DATA RECORDS Block Start

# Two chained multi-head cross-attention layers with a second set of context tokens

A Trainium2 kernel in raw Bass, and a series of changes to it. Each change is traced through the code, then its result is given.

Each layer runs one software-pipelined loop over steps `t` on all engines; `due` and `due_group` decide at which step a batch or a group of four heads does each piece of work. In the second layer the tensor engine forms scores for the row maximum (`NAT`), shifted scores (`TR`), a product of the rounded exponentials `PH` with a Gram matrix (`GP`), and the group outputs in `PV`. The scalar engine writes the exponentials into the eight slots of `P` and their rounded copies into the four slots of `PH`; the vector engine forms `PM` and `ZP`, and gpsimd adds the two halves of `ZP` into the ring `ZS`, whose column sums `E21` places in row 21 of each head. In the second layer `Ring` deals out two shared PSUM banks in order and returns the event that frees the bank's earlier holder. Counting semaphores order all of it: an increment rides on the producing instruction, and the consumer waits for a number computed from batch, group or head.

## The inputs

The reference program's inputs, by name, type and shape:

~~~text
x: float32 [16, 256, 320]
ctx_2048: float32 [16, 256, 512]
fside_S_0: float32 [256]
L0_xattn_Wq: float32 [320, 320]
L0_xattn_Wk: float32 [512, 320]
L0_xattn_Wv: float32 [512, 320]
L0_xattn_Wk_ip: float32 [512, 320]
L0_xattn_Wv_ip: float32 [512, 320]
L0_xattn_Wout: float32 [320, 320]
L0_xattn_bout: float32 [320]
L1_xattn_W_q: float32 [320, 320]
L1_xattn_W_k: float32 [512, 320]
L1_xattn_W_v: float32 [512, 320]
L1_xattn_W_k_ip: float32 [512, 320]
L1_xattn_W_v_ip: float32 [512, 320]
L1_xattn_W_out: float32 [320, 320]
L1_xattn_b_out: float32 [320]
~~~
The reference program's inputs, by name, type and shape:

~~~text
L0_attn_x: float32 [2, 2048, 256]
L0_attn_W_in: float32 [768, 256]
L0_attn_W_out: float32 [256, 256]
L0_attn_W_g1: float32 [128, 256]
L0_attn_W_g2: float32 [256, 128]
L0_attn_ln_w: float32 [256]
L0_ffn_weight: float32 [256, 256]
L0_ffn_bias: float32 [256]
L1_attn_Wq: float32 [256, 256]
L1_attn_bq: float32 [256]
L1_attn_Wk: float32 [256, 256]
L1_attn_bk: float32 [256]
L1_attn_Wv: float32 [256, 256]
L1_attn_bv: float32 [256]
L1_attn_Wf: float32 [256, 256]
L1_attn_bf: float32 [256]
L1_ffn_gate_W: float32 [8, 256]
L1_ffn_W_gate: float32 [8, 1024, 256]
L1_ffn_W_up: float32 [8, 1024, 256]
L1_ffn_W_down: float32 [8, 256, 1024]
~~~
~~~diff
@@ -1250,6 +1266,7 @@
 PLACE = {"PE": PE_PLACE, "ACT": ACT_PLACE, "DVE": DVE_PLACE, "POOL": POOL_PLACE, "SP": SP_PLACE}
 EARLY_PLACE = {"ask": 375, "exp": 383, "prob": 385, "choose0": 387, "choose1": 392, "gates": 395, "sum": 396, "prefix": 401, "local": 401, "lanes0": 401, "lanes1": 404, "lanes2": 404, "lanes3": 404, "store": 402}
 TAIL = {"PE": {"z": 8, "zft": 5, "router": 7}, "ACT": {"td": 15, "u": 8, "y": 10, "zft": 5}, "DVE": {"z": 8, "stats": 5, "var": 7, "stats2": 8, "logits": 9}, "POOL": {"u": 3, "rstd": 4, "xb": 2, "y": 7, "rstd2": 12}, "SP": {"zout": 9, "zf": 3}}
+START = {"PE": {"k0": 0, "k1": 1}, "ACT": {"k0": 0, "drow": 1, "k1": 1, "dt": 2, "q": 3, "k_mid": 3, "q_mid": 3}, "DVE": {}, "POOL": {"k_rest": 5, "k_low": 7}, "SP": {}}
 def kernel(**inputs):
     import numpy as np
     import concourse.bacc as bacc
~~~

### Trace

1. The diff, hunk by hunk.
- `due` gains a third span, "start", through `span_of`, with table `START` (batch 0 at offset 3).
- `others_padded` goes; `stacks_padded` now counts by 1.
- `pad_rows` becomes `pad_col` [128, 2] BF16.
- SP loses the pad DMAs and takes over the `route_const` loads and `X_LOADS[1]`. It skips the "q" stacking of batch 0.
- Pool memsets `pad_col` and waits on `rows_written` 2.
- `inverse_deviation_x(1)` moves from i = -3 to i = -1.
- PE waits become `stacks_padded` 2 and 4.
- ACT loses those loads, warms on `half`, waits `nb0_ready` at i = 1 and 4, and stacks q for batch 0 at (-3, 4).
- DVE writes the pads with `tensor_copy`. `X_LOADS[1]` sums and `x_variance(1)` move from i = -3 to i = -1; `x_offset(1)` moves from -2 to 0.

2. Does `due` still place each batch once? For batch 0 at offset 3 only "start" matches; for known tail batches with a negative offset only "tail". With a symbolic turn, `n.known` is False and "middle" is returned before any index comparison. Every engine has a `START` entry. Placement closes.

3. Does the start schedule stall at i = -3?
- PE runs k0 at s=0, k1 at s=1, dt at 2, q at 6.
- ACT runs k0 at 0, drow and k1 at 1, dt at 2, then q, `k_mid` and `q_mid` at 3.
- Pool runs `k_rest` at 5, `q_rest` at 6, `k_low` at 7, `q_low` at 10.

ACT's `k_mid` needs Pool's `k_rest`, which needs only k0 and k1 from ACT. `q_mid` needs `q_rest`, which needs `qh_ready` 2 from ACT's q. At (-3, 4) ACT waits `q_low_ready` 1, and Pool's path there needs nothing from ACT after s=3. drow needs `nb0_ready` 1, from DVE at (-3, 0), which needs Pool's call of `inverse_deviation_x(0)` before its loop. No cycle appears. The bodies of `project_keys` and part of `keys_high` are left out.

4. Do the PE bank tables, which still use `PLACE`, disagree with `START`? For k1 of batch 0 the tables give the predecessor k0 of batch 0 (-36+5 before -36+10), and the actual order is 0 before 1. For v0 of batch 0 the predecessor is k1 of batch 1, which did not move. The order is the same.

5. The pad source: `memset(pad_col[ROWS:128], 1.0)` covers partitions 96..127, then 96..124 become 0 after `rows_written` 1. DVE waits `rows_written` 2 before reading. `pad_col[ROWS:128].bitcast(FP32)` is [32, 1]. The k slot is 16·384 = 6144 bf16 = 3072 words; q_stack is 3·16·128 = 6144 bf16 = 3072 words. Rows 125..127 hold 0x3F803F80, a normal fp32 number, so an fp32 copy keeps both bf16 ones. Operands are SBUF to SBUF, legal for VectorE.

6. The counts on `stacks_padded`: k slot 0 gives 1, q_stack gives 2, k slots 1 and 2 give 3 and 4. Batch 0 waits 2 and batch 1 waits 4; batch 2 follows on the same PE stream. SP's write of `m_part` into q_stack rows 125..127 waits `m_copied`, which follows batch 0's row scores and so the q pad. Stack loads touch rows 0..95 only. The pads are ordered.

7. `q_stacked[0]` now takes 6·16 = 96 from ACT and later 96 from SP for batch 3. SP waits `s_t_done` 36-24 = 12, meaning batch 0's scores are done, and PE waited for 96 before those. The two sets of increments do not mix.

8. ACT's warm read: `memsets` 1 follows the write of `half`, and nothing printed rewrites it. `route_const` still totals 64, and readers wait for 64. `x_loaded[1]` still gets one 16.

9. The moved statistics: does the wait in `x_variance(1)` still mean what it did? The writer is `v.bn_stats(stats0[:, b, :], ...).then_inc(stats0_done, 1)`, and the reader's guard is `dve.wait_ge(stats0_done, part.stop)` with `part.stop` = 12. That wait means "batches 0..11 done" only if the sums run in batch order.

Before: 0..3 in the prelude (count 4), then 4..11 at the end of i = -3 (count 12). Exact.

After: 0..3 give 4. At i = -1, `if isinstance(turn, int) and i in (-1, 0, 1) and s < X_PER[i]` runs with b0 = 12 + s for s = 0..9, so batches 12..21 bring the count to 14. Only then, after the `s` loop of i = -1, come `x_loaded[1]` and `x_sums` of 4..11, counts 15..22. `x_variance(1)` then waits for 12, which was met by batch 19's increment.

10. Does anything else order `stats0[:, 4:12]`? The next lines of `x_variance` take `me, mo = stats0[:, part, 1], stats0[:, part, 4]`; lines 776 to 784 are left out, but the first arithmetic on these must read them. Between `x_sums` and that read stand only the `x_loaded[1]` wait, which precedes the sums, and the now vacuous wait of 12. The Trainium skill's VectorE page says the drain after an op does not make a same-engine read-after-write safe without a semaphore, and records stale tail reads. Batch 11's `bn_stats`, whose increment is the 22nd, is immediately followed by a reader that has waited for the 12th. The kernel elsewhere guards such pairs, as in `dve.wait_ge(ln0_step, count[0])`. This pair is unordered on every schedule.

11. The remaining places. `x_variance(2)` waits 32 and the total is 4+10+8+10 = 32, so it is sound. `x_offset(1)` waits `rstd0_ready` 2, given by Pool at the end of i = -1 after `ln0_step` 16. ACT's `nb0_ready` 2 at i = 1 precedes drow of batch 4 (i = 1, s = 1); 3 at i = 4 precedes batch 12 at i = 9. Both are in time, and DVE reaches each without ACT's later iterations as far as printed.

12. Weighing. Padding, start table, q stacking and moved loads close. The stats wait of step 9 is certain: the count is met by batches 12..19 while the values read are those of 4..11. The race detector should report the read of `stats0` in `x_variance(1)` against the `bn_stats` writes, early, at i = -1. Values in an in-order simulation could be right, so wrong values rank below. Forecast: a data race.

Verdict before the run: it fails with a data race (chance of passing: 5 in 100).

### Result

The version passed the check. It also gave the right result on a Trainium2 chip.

DATA RECORDS Block End

> BRIEF: What is asked for is an exact copy of the lines above from the one containing "[128, 2] BF16." through the one containing "are left out.", and only those.

> ANSWER BOX:
- `pad_rows` becomes `pad_col` [128, 2] BF16.
- SP loses the pad DMAs and takes over the `route_const` loads and `X_LOADS[1]`. It skips the "q" stacking of batch 0.
- Pool memsets `pad_col` and waits on `rows_written` 2.
- `inverse_deviation_x(1)` moves from i = -3 to i = -1.
- PE waits become `stacks_padded` 2 and 4.
- ACT loses those loads, warms on `half`, waits `nb0_ready` at i = 1 and 4, and stacks q for batch 0 at (-3, 4).
- DVE writes the pads with `tensor_copy`. `X_LOADS[1]` sums and `x_variance(1)` move from i = -3 to i = -1; `x_offset(1)` moves from -2 to 0.

2. Does `due` still place each batch once? For batch 0 at offset 3 only "start" matches; for known tail batches with a negative offset only "tail". With a symbolic turn, `n.known` is False and "middle" is returned before any index comparison. Every engine has a `START` entry. Placement closes.

3. Does the start schedule stall at i = -3?
- PE runs k0 at s=0, k1 at s=1, dt at 2, q at 6.
- ACT runs k0 at 0, drow and k1 at 1, dt at 2, then q, `k_mid` and `q_mid` at 3.
- Pool runs `k_rest` at 5, `q_rest` at 6, `k_low` at 7, `q_low` at 10.

ACT's `k_mid` needs Pool's `k_rest`, which needs only k0 and k1 from ACT. `q_mid` needs `q_rest`, which needs `qh_ready` 2 from ACT's q. At (-3, 4) ACT waits `q_low_ready` 1, and Pool's path there needs nothing from ACT after s=3. drow needs `nb0_ready` 1, from DVE at (-3, 0), which needs Pool's call of `inverse_deviation_x(0)` before its loop. No cycle appears. The bodies of `project_keys` and part of `keys_high` are left out.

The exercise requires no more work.